For example, if you die, in marriage the house easily passes to your partner. Otherwise, it may go to next-of-kin.
Also divorce offers a structured way to manage ownership after a break-up.
I am not particularly fond of our marriage system, but LGBTQ fought for marriage rights for a reason.
We both have wills, which deals with with the probate issue of our ownership shares. You should have a will, even if you’re married! Probate can be expensive for your successors and family, and the process without a will is much more involved with the state.
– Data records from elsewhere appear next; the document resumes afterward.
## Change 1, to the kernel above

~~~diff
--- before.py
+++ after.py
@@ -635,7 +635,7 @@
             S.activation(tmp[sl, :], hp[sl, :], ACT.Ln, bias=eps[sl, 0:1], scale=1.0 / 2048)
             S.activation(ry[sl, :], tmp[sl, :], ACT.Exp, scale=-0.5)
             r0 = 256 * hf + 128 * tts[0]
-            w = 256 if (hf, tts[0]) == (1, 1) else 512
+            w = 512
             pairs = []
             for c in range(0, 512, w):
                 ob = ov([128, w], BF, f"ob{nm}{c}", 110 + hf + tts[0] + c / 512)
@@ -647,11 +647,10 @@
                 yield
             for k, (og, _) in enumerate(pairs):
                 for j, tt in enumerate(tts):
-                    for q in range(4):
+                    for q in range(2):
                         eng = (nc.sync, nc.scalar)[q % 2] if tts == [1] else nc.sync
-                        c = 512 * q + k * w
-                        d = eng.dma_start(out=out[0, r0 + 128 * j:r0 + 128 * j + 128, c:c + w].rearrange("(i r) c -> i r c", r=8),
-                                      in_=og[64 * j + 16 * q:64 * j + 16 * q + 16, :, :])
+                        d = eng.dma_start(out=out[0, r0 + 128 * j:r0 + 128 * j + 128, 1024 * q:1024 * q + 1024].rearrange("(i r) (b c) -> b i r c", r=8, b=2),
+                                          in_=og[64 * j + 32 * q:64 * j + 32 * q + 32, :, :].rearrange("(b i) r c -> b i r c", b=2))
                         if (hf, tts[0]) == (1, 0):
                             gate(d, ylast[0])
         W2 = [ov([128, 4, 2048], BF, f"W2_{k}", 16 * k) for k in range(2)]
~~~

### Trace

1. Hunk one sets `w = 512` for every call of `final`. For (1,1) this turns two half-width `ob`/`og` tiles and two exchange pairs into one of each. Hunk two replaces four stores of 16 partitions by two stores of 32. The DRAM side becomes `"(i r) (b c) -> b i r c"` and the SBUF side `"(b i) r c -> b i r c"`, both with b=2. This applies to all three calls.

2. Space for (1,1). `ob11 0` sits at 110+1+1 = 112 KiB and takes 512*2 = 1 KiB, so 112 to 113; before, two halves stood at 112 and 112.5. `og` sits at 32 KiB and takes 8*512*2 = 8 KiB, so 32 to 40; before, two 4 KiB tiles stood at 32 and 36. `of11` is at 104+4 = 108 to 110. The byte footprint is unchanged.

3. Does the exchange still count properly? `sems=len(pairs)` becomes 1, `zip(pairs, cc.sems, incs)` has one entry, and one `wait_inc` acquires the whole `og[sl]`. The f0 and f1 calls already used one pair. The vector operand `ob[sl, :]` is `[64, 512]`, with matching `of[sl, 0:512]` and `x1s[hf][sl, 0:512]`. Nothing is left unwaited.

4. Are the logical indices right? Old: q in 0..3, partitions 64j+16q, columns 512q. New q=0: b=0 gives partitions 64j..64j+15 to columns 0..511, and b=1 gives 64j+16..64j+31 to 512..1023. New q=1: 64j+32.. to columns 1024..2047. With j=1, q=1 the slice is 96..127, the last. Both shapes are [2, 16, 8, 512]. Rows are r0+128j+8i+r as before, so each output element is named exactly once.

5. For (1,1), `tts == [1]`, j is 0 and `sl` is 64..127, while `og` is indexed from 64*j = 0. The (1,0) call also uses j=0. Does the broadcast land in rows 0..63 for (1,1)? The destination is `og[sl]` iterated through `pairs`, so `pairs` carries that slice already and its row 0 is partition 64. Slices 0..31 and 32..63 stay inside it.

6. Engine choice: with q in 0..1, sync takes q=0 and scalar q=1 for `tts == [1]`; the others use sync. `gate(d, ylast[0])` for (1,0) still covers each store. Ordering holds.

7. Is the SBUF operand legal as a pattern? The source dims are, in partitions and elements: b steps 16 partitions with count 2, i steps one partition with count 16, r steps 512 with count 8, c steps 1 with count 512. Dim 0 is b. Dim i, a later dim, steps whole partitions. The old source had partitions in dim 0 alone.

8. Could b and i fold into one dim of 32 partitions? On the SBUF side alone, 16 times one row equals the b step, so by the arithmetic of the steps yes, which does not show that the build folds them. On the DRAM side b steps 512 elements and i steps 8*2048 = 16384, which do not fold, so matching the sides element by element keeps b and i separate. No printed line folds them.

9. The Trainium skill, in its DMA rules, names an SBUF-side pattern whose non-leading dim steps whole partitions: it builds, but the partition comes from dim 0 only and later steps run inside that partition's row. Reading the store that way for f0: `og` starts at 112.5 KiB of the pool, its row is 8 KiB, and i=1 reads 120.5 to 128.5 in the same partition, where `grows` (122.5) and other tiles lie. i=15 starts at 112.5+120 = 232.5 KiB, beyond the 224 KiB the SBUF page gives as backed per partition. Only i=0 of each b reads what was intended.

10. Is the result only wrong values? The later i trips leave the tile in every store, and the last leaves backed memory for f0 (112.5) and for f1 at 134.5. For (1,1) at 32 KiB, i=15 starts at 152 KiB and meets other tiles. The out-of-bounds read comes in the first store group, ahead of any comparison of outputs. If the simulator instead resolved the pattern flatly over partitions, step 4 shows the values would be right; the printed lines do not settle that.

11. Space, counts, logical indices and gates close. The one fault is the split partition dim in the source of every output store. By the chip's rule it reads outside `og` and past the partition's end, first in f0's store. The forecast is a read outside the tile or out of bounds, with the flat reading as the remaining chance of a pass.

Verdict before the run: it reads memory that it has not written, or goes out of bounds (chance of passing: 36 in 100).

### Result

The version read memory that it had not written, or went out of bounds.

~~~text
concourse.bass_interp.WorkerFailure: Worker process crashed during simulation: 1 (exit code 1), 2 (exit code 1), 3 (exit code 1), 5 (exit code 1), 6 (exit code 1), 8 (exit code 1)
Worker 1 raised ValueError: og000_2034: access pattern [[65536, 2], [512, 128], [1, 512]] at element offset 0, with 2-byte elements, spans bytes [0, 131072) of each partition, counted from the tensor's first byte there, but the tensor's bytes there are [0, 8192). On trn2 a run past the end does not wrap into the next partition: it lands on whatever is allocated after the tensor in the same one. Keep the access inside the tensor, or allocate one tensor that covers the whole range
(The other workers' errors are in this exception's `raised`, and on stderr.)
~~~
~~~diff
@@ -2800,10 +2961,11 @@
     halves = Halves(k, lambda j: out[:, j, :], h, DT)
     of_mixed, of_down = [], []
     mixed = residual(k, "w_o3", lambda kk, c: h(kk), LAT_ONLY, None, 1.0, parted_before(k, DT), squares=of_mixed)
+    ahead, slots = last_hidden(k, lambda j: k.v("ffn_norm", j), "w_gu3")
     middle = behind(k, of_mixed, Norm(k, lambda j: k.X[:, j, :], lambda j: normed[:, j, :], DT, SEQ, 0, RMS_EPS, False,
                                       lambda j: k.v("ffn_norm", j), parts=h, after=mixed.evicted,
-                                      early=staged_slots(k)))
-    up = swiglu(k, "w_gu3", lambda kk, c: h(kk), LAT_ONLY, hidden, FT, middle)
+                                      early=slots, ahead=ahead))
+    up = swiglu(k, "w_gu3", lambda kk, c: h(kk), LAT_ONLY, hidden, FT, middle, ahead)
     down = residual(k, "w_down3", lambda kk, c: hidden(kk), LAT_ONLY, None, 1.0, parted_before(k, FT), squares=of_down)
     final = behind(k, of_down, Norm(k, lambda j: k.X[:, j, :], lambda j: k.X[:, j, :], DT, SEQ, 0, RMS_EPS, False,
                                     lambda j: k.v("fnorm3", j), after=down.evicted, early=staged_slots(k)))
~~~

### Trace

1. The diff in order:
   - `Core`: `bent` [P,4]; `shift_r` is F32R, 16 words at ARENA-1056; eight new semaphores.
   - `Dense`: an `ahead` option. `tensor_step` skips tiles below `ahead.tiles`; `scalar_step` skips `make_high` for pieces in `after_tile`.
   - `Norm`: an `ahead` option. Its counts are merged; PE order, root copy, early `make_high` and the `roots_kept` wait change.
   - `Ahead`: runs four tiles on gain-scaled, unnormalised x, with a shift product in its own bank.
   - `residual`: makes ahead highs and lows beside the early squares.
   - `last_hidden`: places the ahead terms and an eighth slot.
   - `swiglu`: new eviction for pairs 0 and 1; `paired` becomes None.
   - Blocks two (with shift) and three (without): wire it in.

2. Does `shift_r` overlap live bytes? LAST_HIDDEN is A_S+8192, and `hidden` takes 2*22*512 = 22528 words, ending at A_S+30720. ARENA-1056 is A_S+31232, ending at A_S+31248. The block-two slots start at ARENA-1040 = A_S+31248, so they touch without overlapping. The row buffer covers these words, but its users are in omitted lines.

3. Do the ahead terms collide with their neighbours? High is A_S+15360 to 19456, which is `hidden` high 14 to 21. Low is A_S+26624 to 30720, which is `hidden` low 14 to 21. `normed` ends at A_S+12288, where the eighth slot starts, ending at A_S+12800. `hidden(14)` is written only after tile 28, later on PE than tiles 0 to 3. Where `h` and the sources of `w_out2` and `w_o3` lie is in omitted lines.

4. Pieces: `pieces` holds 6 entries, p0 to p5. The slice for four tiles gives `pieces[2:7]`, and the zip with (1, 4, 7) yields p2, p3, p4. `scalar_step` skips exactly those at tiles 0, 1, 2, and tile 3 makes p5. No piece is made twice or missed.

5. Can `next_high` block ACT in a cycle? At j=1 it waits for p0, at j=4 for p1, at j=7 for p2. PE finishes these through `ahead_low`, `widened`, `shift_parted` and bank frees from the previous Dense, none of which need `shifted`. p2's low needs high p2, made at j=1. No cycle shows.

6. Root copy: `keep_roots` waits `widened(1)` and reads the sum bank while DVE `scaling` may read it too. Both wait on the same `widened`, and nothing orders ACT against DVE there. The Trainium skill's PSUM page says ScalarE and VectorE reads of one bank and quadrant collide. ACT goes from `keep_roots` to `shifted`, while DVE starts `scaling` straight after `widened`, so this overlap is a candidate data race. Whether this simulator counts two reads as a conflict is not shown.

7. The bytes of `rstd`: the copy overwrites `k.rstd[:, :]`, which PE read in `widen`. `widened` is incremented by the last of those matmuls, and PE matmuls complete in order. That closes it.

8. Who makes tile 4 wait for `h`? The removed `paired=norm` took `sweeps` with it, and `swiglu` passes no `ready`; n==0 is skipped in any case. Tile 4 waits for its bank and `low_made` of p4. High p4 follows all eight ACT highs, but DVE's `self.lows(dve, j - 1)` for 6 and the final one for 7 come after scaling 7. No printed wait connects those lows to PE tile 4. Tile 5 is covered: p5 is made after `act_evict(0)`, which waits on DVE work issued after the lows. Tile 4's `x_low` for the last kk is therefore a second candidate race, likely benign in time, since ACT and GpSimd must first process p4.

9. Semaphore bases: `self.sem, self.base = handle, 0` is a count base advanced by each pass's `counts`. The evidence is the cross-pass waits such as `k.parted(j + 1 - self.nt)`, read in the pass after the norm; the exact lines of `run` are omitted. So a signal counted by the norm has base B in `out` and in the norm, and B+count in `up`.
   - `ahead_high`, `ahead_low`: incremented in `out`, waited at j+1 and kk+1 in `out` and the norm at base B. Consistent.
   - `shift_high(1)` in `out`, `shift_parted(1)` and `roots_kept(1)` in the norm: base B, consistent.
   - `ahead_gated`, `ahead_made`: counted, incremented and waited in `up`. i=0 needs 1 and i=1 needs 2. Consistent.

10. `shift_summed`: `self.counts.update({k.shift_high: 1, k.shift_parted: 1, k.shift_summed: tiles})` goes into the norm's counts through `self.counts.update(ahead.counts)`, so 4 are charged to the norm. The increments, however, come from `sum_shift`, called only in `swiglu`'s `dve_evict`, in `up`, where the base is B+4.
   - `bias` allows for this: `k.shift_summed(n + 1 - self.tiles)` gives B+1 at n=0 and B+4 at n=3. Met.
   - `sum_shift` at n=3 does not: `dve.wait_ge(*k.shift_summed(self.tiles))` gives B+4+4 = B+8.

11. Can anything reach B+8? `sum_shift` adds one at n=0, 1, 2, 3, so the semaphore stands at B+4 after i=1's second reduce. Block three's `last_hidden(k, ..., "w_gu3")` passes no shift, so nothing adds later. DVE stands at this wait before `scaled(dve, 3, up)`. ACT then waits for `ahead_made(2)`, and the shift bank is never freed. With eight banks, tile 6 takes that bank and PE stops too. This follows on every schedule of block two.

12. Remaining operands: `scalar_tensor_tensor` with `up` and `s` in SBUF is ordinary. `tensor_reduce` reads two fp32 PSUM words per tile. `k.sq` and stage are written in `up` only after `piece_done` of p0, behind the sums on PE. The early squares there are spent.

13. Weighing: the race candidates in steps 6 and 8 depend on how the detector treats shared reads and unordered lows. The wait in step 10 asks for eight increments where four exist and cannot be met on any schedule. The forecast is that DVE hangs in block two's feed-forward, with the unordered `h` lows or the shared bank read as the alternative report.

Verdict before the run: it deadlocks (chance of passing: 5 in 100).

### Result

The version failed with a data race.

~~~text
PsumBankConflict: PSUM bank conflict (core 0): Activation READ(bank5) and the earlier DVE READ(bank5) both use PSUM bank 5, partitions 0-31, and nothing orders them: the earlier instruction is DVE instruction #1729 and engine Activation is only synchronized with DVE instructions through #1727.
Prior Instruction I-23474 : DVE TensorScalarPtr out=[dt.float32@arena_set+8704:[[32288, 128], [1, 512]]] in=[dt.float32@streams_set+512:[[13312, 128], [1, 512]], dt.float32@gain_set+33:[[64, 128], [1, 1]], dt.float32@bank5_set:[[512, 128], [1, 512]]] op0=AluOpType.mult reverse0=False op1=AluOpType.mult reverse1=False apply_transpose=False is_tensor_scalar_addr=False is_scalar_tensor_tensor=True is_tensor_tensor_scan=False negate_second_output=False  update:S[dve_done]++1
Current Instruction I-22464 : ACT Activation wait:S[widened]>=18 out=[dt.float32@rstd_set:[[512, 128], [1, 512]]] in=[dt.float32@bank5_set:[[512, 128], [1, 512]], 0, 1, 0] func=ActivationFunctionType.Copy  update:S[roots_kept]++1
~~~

I also recommend establishing a revocable trust for these reasons.
I think the idea of a legal structured process for other belongings in event of a break-up sounds appealing in some regards, but reviews from friends who have been through the process rate it at “0 out of 10 this SUCKS” and “now I owe alimony for the rest of my life-ish because my ex decided to quit their job and become a grad student before we split”. In any event if we break up acrimoniously, we can still hire lawyers…
"But here, in our little village of Anatevka, you might say every one of us is a fiddler on the roof trying to scratch out a pleasant, simple tune without breaking his neck. It isn't easy. You may ask 'Why do we stay up there if it's so dangerous?' Well, we stay because Anatevka is our home. And how do we keep our balance? That I can tell you in one word: tradition!"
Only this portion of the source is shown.